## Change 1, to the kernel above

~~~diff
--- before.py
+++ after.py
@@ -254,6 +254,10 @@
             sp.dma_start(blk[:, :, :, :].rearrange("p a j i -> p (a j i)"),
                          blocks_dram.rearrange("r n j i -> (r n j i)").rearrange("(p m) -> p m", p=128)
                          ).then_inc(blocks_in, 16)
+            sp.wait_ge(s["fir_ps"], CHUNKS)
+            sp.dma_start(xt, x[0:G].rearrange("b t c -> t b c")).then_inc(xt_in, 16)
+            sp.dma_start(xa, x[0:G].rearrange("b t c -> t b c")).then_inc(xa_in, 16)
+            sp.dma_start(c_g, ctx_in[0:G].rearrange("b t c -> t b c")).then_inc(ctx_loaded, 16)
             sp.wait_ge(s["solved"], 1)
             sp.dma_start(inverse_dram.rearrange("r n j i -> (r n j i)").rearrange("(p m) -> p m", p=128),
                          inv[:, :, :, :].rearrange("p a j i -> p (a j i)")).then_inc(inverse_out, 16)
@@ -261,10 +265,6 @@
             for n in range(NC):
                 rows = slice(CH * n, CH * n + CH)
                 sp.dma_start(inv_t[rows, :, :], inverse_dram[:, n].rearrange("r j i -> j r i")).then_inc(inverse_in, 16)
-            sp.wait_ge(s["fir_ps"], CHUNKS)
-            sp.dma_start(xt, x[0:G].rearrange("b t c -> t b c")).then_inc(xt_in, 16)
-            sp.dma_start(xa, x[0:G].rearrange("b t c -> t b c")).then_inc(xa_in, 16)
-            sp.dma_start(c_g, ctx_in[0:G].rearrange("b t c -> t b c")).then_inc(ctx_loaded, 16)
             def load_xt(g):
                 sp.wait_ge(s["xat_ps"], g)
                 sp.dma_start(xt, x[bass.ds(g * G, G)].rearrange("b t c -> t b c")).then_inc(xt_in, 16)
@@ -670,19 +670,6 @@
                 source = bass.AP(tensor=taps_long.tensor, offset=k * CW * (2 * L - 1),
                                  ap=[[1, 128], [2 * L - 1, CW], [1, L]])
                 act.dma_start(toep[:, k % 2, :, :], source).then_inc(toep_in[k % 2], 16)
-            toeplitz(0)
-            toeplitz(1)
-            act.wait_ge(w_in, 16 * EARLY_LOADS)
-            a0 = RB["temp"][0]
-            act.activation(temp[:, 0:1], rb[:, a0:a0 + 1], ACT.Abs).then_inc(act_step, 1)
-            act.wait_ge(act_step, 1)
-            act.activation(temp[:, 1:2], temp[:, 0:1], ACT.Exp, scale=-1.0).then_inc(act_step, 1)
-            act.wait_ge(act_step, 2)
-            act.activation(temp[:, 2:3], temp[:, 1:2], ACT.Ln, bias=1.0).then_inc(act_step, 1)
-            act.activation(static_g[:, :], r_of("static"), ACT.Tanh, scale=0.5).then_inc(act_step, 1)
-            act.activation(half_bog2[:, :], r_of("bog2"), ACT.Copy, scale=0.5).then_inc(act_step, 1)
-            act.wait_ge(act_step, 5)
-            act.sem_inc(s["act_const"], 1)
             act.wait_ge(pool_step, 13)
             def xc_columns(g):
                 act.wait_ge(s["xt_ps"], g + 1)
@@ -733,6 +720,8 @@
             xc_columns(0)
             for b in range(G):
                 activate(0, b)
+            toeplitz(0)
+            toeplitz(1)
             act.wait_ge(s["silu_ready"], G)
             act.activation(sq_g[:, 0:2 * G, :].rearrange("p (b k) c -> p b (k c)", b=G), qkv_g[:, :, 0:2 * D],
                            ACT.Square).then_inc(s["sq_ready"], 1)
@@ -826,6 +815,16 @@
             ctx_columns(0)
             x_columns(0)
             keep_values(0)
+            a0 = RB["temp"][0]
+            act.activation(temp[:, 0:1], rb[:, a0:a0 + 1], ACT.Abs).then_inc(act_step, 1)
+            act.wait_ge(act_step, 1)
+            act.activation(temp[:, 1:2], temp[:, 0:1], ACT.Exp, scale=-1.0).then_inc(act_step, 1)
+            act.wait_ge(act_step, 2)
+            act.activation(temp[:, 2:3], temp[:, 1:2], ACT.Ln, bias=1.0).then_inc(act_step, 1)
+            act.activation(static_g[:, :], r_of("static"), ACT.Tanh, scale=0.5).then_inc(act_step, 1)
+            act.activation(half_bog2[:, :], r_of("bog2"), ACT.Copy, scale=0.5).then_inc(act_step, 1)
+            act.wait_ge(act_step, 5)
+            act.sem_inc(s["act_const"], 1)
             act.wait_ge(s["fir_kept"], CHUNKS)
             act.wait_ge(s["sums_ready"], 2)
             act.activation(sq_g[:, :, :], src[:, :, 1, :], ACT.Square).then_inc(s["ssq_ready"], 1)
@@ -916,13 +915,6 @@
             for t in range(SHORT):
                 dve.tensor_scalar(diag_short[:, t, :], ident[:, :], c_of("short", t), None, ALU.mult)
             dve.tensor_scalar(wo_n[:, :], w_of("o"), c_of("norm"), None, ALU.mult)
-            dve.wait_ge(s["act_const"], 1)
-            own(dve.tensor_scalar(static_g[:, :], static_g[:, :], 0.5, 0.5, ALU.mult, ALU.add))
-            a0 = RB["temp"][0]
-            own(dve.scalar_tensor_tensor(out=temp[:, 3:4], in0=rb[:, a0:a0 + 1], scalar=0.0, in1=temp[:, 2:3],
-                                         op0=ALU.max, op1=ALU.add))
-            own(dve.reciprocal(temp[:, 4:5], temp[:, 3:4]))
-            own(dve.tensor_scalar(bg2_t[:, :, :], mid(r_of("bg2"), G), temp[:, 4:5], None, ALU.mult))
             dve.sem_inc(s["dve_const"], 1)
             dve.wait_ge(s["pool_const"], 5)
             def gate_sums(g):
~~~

::::::::

ABOUT THIS TASK: An exact copy of every line above, start to finish, is required.

RESULT:
## Change 1, to the kernel above

~~~diff
--- before.py
+++ after.py
@@ -254,6 +254,10 @@
             sp.dma_start(blk[:, :, :, :].rearrange("p a j i -> p (a j i)"),
                          blocks_dram.rearrange("r n j i -> (r n j i)").rearrange("(p m) -> p m", p=128)
                          ).then_inc(blocks_in, 16)
+            sp.wait_ge(s["fir_ps"], CHUNKS)
+            sp.dma_start(xt, x[0:G].rearrange("b t c -> t b c")).then_inc(xt_in, 16)
+            sp.dma_start(xa, x[0:G].rearrange("b t c -> t b c")).then_inc(xa_in, 16)
+            sp.dma_start(c_g, ctx_in[0:G].rearrange("b t c -> t b c")).then_inc(ctx_loaded, 16)
             sp.wait_ge(s["solved"], 1)
             sp.dma_start(inverse_dram.rearrange("r n j i -> (r n j i)").rearrange("(p m) -> p m", p=128),
                          inv[:, :, :, :].rearrange("p a j i -> p (a j i)")).then_inc(inverse_out, 16)
@@ -261,10 +265,6 @@
             for n in range(NC):
                 rows = slice(CH * n, CH * n + CH)
                 sp.dma_start(inv_t[rows, :, :], inverse_dram[:, n].rearrange("r j i -> j r i")).then_inc(inverse_in, 16)
-            sp.wait_ge(s["fir_ps"], CHUNKS)
-            sp.dma_start(xt, x[0:G].rearrange("b t c -> t b c")).then_inc(xt_in, 16)
-            sp.dma_start(xa, x[0:G].rearrange("b t c -> t b c")).then_inc(xa_in, 16)
-            sp.dma_start(c_g, ctx_in[0:G].rearrange("b t c -> t b c")).then_inc(ctx_loaded, 16)
             def load_xt(g):
                 sp.wait_ge(s["xat_ps"], g)
                 sp.dma_start(xt, x[bass.ds(g * G, G)].rearrange("b t c -> t b c")).then_inc(xt_in, 16)
@@ -670,19 +670,6 @@
                 source = bass.AP(tensor=taps_long.tensor, offset=k * CW * (2 * L - 1),
                                  ap=[[1, 128], [2 * L - 1, CW], [1, L]])
                 act.dma_start(toep[:, k % 2, :, :], source).then_inc(toep_in[k % 2], 16)
-            toeplitz(0)
-            toeplitz(1)
-            act.wait_ge(w_in, 16 * EARLY_LOADS)
-            a0 = RB["temp"][0]
-            act.activation(temp[:, 0:1], rb[:, a0:a0 + 1], ACT.Abs).then_inc(act_step, 1)
-            act.wait_ge(act_step, 1)
-            act.activation(temp[:, 1:2], temp[:, 0:1], ACT.Exp, scale=-1.0).then_inc(act_step, 1)
-            act.wait_ge(act_step, 2)
-            act.activation(temp[:, 2:3], temp[:, 1:2], ACT.Ln, bias=1.0).then_inc(act_step, 1)
-            act.activation(static_g[:, :], r_of("static"), ACT.Tanh, scale=0.5).then_inc(act_step, 1)
-            act.activation(half_bog2[:, :], r_of("bog2"), ACT.Copy, scale=0.5).then_inc(act_step, 1)
-            act.wait_ge(act_step, 5)
-            act.sem_inc(s["act_const"], 1)
             act.wait_ge(pool_step, 13)
             def xc_columns(g):
                 act.wait_ge(s["xt_ps"], g + 1)
@@ -733,6 +720,8 @@
             xc_columns(0)
             for b in range(G):
                 activate(0, b)
+            toeplitz(0)
+            toeplitz(1)
             act.wait_ge(s["silu_ready"], G)
             act.activation(sq_g[:, 0:2 * G, :].rearrange("p (b k) c -> p b (k c)", b=G), qkv_g[:, :, 0:2 * D],
                            ACT.Square).then_inc(s["sq_ready"], 1)
@@ -826,6 +815,16 @@
             ctx_columns(0)
             x_columns(0)
             keep_values(0)
+            a0 = RB["temp"][0]
+            act.activation(temp[:, 0:1], rb[:, a0:a0 + 1], ACT.Abs).then_inc(act_step, 1)
+            act.wait_ge(act_step, 1)
+            act.activation(temp[:, 1:2], temp[:, 0:1], ACT.Exp, scale=-1.0).then_inc(act_step, 1)
+            act.wait_ge(act_step, 2)
+            act.activation(temp[:, 2:3], temp[:, 1:2], ACT.Ln, bias=1.0).then_inc(act_step, 1)
+            act.activation(static_g[:, :], r_of("static"), ACT.Tanh, scale=0.5).then_inc(act_step, 1)
+            act.activation(half_bog2[:, :], r_of("bog2"), ACT.Copy, scale=0.5).then_inc(act_step, 1)
+            act.wait_ge(act_step, 5)
+            act.sem_inc(s["act_const"], 1)
             act.wait_ge(s["fir_kept"], CHUNKS)
             act.wait_ge(s["sums_ready"], 2)
             act.activation(sq_g[:, :, :], src[:, :, 1, :], ACT.Square).then_inc(s["ssq_ready"], 1)
@@ -916,13 +915,6 @@
             for t in range(SHORT):
                 dve.tensor_scalar(diag_short[:, t, :], ident[:, :], c_of("short", t), None, ALU.mult)
             dve.tensor_scalar(wo_n[:, :], w_of("o"), c_of("norm"), None, ALU.mult)
-            dve.wait_ge(s["act_const"], 1)
-            own(dve.tensor_scalar(static_g[:, :], static_g[:, :], 0.5, 0.5, ALU.mult, ALU.add))
-            a0 = RB["temp"][0]
-            own(dve.scalar_tensor_tensor(out=temp[:, 3:4], in0=rb[:, a0:a0 + 1], scalar=0.0, in1=temp[:, 2:3],
-                                         op0=ALU.max, op1=ALU.add))
-            own(dve.reciprocal(temp[:, 4:5], temp[:, 3:4]))
-            own(dve.tensor_scalar(bg2_t[:, :, :], mid(r_of("bg2"), G), temp[:, 4:5], None, ALU.mult))
             dve.sem_inc(s["dve_const"], 1)
             dve.wait_ge(s["pool_const"], 5)
             def gate_sums(g):
~~~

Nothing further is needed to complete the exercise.